Do your clients understand the risk of holding these stocks? Are they aware that they could obtain the same expected return, at a significantly reduced risk, by holding an index that covers the same asset class as these stocks?

You do not discuss risk in your comment. Have you computed the standard deviation of your clients' portfolios? Do your clients fully understand the risk inherent in relying on your market timing and stock picking skills?

Here is what Nobel Laureate William F. Sharpe had to say on this subject in a magazine interview:

What if your advisor talks only about returns, not risk? ...It's his job to take risk into account by telling you the range of possible outcomes you face. If he won't, go to a new planner, someone who will get real.

You indicate that you use ETFs to "...buy Germany, Sweden, South Africa." You noted that these ETFs gave your clients "global exposure."

They don't.

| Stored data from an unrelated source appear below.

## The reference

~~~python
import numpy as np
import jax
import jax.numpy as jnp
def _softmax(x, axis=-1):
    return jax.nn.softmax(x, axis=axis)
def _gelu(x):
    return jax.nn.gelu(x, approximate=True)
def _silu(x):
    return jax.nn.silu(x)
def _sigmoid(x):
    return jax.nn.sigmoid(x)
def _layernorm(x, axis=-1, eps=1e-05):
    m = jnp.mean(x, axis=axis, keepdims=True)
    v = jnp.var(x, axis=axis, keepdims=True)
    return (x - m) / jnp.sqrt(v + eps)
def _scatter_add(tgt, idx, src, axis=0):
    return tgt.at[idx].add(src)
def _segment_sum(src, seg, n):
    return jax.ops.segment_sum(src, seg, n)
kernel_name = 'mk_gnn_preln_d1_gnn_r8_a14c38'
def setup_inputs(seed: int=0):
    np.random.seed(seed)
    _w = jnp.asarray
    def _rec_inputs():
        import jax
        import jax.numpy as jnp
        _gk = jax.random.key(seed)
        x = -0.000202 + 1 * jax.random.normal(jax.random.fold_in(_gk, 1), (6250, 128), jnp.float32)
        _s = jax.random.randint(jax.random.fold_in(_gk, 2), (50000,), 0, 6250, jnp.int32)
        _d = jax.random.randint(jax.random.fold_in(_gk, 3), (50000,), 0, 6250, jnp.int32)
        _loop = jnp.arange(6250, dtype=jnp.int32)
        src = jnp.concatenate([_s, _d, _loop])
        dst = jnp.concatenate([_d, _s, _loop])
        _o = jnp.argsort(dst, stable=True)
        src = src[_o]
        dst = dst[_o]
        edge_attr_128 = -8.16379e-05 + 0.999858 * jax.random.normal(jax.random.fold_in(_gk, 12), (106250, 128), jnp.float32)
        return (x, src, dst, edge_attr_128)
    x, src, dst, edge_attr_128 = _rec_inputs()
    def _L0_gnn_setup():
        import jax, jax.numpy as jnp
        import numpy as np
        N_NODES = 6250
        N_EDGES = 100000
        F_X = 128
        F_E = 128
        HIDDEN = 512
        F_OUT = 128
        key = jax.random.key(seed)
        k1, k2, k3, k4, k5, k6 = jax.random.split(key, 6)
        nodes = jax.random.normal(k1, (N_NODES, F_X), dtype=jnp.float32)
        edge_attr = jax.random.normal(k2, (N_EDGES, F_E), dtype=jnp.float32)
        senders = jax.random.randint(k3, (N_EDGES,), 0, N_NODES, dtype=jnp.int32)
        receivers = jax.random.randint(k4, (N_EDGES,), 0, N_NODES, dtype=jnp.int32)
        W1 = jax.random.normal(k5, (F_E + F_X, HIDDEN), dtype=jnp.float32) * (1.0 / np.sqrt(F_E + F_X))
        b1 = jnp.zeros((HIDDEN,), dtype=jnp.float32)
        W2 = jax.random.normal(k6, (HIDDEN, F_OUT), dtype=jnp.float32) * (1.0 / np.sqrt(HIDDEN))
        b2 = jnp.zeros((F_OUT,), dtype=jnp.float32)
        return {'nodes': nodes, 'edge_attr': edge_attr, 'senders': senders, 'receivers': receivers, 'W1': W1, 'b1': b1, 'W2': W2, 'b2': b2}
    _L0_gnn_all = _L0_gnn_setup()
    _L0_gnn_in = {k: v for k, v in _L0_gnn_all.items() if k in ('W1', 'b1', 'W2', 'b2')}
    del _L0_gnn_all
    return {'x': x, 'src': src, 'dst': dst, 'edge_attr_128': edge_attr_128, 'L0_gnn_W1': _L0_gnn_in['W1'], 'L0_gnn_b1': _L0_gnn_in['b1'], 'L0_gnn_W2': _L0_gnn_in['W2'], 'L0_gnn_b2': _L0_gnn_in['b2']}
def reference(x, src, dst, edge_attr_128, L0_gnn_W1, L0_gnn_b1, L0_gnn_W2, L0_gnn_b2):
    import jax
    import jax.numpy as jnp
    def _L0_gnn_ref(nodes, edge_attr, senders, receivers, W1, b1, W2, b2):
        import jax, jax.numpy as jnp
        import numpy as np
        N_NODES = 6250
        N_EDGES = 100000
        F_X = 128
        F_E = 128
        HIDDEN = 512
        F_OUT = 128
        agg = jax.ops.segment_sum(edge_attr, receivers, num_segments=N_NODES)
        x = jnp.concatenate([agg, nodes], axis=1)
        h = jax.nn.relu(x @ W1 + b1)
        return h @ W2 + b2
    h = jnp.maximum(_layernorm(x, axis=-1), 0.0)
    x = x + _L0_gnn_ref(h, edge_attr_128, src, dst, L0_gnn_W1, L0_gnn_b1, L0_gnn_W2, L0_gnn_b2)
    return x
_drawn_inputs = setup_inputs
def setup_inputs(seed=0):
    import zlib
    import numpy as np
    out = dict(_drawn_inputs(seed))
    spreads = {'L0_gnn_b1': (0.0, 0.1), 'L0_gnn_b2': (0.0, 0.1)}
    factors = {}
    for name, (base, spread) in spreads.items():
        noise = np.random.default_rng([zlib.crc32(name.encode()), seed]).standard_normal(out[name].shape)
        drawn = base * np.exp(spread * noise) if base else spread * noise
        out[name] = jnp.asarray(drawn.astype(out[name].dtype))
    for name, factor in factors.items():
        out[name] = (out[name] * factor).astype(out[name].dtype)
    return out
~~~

These ETFs give your clients exposure to the markets in those three countries. To give them "global exposure," they would have to invest in the markets of approximately 50 countries.

There is no data indicating that you, or anyone else, can select foreign countries that will outperform the markets of other countries. You would have to be "lucky" if the ETFs you selected outperform a fund like the Vanguard Total International Index, which will always capture the returns of the MSCI AC World Index (excluding the USA), less transaction fees. This fund does give its investors "global exposure."

Your selection of ETFs for just three countries may also expose them to greater risk than holding an index fund that captures the MSCI AC World Index. For example, the standard deviation of the Vanguard Total International Index (VGTSX) is 11.20%. Its year-to-date return is 23.88 percent.

The standard deviation of iShares MSCI South Africa Index (EZA) is 23.88 percent . Its year-to-date return is 14.98 percent.

Do your clients understand the significance of this meaningful difference in volatility?

I do not believe that brokers are bad people. I subscribe to the views of Bill Bernstein who famously stated, in his excellent book, The Intelligent Asset Allocator:

There are two kinds of investors -- those who don't know where the market is headed, and those who don't know that they don't know. Then again, there is a third type -- the investment professional, who indeed knows that he or she doesn't know, but whose livelihood depends upon appearing to know.

I believe your desire to provide sound advice to your clients is sincere and well-intentioned. You think you know, but you don't know, and your livelihood depends upon your ability to appear to know.

It is my opinion that the stock picking, market timing, manager picking segment of the securities industry represents the single greatest threat to the wealth of investors.

If you want to act in the best interest of your clients, and are willing to sacrifice fees and commissions to do so, you should focus on their asset allocation and advise them to invest in a globally diversified portfolio of low cost index funds.

Then you can really "sleep at night."

The views set forth in this blog are the opinions of the author alone and may not represent the views of any firm or entity with whom he is affiliated. The data, information, and content on this blog are for information, education, and non-commercial purposes only. Returns from index funds do not represent the performance of any investment advisory firm. The information on this blog does not involve the rendering of personalized investment advice and is limited to the dissemination of opinions on investing. No reader should construe these opinions as an offer of advisory services. Readers who require investment advice should retain the services of a competent investment professional. The information on this blog is not an offer to buy or sell, or a solicitation of any offer to buy or sell any securities or class of securities mentioned herein.